Analysis of lung autopsy data revealed 299 DEGs in severe COVID-19 compared to healthy controls. Top upregulated genes included HLA-DQB1, TNFSF12/TNFSF13, and FAP, while top downregulated genes included DENND11 and EIF3CL. GO analysis associated these genes with immune response, extracellular matrix remodeling, and signaling pathways. Six MRs were identified: TAL1, TEAD4, EPAS1, ATOH8, ERG, and ARNTL2. These MRs are involved in inflammatory response and cell morphogenesis. CMap analysis suggested 52 drugs negatively related to the severe COVID-19 signature, including corticosteroids, antibiotics, and psychoanaleptics. Analysis of preclinical cell models showed a varying number of DEGs across different cell lines (A549, NHBE, Vero). Only four genes (MAFF, CSRNP1, NFKBIA, DUSP1) were consistently DEGs across all models, including lung autopsies. GO analysis revealed associations with immune system regulation, cell death, and stress response across all models, but specific pathways varied. The number of MRs also varied widely across cell models. CMap analysis revealed various drug candidates for each model. Jaccard index analysis revealed higher similarity between NHBE cells and severe COVID-19 samples in terms of GO terms, MRs, and drug candidates than other cell lines. Nasopharyngeal swabs showed greater similarity with A549 MOI 2 cells in terms of GO terms, MRs and drug candidates compared to other cell models. Several consensus MRs were identified across different models.
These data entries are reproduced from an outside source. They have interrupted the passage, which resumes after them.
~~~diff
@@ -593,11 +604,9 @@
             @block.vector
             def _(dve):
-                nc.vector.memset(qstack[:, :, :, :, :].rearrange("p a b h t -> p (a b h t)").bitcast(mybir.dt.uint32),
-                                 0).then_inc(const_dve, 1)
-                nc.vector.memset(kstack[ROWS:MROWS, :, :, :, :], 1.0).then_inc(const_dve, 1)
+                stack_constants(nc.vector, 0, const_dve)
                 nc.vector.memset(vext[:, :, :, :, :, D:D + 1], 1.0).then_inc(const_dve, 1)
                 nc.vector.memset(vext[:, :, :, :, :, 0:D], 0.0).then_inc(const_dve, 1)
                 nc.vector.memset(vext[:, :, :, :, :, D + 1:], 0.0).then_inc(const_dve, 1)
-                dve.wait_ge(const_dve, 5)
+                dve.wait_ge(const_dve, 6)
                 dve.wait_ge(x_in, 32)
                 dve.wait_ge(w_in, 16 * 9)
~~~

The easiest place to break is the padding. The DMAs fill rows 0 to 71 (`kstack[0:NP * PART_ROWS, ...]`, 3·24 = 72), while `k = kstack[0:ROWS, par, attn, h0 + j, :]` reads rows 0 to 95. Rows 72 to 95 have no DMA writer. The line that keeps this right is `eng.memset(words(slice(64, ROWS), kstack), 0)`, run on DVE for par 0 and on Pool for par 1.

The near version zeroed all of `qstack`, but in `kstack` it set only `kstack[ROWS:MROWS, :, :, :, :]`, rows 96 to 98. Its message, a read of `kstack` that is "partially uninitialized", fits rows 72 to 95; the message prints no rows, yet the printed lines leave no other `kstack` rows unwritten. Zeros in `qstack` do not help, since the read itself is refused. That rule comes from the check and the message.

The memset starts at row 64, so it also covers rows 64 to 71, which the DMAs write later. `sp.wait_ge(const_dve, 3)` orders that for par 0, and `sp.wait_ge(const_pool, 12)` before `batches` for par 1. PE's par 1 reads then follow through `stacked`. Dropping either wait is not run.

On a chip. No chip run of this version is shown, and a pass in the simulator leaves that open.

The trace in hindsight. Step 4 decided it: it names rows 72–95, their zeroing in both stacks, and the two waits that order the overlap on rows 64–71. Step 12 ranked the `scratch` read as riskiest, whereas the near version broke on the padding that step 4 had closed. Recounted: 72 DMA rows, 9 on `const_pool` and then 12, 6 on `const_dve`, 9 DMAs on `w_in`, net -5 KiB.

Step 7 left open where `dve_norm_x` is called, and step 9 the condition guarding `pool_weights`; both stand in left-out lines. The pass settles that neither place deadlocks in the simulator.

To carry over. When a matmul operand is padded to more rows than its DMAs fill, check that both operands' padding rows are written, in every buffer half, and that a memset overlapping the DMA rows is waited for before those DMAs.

The identified MRs (TAL1, ERG, TEAD4, ARNTL2, EPAS1, ATOH8) are known to be involved in inflammatory response and cell morphogenesis, aligning with the clinical features of severe COVID-19 (hyperinflammation and cellular changes). The drug repositioning candidates (corticosteroids, antibiotics, psychoanaleptics) support the clinical observation that immunomodulatory drugs are beneficial in severe COVID-19. The analysis of preclinical cell models revealed that NHBE cells show greater similarity to clinical lung samples than other cell lines, suggesting their suitability for studying lung tissue gene expression in the context of COVID-19. A549 cells better represent upper respiratory tract epithelium. None of the cell models provided a statistically reliable representation of clinical lung data for drug repositioning purposes. The study highlights the complex interplay between viral infection and the host response and emphasizes the need for more robust preclinical models for accurate translation to the clinic.
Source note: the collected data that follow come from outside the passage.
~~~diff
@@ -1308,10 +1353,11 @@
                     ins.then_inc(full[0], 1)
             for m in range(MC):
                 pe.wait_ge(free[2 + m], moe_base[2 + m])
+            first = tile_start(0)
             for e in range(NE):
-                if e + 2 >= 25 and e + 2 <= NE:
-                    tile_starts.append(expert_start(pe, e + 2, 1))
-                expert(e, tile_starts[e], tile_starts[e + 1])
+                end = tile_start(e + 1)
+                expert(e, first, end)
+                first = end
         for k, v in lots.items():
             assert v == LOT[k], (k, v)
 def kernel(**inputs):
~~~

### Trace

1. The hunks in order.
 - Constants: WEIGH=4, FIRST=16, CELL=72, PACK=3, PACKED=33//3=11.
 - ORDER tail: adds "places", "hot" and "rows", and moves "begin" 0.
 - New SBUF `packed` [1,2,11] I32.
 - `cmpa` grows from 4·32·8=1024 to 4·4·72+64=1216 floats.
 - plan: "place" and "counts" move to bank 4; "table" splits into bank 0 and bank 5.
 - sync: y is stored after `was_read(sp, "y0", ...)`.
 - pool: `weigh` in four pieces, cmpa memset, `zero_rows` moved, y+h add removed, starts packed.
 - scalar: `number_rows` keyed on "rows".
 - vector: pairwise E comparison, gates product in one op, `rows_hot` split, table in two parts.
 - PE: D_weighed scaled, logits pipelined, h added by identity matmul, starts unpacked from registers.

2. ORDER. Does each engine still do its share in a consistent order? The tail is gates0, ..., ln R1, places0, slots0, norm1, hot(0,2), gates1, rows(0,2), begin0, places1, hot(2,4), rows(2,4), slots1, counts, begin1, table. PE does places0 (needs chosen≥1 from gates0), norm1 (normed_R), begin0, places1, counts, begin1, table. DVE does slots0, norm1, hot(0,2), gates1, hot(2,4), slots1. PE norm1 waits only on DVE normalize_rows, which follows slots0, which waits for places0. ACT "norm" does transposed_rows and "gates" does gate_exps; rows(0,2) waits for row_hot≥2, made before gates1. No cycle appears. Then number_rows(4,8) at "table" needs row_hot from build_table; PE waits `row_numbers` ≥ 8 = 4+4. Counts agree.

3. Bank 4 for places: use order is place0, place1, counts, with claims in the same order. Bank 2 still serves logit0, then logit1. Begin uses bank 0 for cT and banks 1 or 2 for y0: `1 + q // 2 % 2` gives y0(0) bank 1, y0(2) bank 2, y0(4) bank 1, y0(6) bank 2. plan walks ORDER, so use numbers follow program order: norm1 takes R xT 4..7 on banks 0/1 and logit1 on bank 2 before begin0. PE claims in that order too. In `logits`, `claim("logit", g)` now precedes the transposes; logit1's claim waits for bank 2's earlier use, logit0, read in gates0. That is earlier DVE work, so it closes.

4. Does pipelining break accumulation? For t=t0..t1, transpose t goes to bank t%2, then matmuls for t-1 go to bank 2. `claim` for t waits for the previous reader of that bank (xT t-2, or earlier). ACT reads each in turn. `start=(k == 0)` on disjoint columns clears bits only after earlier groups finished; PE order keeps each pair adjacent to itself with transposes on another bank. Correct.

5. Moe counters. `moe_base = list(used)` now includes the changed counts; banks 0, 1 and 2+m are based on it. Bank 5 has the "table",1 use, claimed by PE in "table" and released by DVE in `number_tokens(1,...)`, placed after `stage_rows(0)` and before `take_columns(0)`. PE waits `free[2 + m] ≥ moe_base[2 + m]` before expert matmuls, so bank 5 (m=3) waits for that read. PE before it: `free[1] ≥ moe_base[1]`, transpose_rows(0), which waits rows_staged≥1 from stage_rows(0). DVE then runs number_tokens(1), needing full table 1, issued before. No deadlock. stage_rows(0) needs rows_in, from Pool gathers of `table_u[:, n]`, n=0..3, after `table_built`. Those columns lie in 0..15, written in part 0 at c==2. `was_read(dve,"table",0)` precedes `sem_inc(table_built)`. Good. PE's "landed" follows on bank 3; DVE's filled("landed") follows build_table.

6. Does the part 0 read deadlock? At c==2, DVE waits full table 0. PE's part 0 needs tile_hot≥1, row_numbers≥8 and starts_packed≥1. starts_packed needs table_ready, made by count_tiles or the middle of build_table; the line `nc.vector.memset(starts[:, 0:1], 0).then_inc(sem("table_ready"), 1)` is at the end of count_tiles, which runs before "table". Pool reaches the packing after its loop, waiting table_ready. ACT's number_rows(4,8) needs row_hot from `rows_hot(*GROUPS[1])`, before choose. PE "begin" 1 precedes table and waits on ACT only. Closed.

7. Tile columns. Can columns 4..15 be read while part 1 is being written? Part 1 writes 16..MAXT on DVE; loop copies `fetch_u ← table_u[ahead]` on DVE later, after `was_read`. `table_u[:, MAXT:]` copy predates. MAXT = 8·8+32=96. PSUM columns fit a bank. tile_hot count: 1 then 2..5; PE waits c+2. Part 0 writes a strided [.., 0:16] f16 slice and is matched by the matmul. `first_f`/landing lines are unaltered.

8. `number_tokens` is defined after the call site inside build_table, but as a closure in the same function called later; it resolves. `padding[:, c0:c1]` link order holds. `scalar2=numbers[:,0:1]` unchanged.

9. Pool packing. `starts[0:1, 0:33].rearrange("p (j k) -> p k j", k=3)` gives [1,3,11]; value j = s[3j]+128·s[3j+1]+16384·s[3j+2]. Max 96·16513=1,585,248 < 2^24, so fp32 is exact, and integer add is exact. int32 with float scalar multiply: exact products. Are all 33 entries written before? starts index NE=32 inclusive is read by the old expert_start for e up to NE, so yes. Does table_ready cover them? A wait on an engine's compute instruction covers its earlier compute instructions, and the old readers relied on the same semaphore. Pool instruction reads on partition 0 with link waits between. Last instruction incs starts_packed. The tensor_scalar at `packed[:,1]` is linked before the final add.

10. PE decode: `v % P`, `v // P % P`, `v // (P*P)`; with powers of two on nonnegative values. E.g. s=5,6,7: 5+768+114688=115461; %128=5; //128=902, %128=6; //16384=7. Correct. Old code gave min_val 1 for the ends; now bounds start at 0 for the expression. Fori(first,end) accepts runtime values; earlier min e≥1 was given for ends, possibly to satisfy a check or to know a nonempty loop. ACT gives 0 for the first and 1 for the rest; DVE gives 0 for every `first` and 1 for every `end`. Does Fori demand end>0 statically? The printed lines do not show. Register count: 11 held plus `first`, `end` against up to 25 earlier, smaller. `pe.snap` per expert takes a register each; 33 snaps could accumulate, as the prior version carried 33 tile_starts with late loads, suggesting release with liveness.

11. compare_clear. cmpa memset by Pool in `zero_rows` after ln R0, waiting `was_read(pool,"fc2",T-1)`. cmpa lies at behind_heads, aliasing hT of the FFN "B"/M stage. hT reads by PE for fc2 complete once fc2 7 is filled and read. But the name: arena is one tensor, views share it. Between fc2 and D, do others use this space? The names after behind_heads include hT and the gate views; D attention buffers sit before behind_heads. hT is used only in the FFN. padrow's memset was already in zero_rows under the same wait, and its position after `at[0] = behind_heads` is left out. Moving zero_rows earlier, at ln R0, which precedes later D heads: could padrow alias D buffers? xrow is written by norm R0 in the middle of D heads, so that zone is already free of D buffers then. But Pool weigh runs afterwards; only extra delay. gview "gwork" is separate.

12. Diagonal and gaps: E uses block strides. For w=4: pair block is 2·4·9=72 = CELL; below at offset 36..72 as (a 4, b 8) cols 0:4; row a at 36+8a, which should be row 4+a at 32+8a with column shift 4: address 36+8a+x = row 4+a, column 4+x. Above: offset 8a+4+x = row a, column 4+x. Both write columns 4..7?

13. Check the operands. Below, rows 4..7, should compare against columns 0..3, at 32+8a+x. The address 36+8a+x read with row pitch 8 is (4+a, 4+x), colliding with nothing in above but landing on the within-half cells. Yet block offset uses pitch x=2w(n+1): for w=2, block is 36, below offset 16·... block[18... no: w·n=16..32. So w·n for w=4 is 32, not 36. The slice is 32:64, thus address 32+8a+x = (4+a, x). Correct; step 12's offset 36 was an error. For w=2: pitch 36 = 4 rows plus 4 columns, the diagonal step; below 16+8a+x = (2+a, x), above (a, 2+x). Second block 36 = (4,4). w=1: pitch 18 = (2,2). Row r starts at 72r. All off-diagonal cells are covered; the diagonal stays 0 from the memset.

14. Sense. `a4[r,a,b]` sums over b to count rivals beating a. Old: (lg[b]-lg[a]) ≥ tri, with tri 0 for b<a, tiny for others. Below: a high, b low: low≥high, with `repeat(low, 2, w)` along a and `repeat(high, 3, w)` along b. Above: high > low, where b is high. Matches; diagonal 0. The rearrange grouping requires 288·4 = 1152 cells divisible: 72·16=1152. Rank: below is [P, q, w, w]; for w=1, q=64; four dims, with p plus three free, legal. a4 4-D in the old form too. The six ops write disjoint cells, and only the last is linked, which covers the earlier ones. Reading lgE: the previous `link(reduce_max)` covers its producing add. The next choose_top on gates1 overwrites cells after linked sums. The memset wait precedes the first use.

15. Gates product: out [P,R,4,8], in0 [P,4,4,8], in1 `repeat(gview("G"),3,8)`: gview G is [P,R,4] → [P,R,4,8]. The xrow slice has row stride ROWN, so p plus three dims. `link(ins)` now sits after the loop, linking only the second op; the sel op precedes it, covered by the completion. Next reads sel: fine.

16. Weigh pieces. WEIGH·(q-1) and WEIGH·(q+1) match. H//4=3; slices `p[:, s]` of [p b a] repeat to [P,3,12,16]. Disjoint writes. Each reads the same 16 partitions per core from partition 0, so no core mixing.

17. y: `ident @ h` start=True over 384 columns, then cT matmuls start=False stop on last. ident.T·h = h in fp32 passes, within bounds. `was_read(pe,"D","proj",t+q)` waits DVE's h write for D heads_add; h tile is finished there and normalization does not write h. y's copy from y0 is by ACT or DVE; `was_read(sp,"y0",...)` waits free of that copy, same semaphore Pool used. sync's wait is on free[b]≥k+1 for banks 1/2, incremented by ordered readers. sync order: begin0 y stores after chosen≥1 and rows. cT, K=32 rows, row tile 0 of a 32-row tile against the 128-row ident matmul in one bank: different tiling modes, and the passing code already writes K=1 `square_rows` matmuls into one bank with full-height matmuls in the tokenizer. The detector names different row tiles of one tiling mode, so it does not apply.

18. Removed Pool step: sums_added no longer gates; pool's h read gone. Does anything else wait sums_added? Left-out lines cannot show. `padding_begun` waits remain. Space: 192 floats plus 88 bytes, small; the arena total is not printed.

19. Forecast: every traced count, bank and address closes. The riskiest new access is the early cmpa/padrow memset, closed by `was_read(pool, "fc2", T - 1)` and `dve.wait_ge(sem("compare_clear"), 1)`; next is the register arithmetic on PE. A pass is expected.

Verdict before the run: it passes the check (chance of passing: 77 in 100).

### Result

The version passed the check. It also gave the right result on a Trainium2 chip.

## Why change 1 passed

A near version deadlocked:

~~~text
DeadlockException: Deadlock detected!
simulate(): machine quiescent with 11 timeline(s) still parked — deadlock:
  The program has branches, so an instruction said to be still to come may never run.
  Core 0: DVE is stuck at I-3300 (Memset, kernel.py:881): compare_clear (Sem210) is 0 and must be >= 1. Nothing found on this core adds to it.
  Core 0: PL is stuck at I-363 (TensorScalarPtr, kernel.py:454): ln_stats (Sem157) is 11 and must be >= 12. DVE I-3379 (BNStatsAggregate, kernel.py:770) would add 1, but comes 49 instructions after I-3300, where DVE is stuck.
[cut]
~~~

This study identifies key master regulators and potential drug candidates for severe COVID-19 using a holistic approach incorporating both clinical and preclinical data. Immunomodulatory drugs, along with antibiotics, psychoanaleptics, and cardiovascular drugs, emerge as potential therapeutic candidates warranting further investigation. The study also provides insights into the translational potential of different COVID-19 cell models, suggesting that NHBE cells provide better representation of lower respiratory tract and A549 cells may be better for upper respiratory tract. Further research should focus on improving preclinical models to better reflect the complex molecular landscape of COVID-19 for improved drug repositioning strategies and clinical trial success.

The study's limitations include the limited number of samples in the lung autopsy dataset, which might affect the generalizability of findings. The use of publicly available datasets introduces the possibility of variations in experimental protocols. The in silico nature of the drug repositioning approach necessitates further validation through in vitro and in vivo experiments.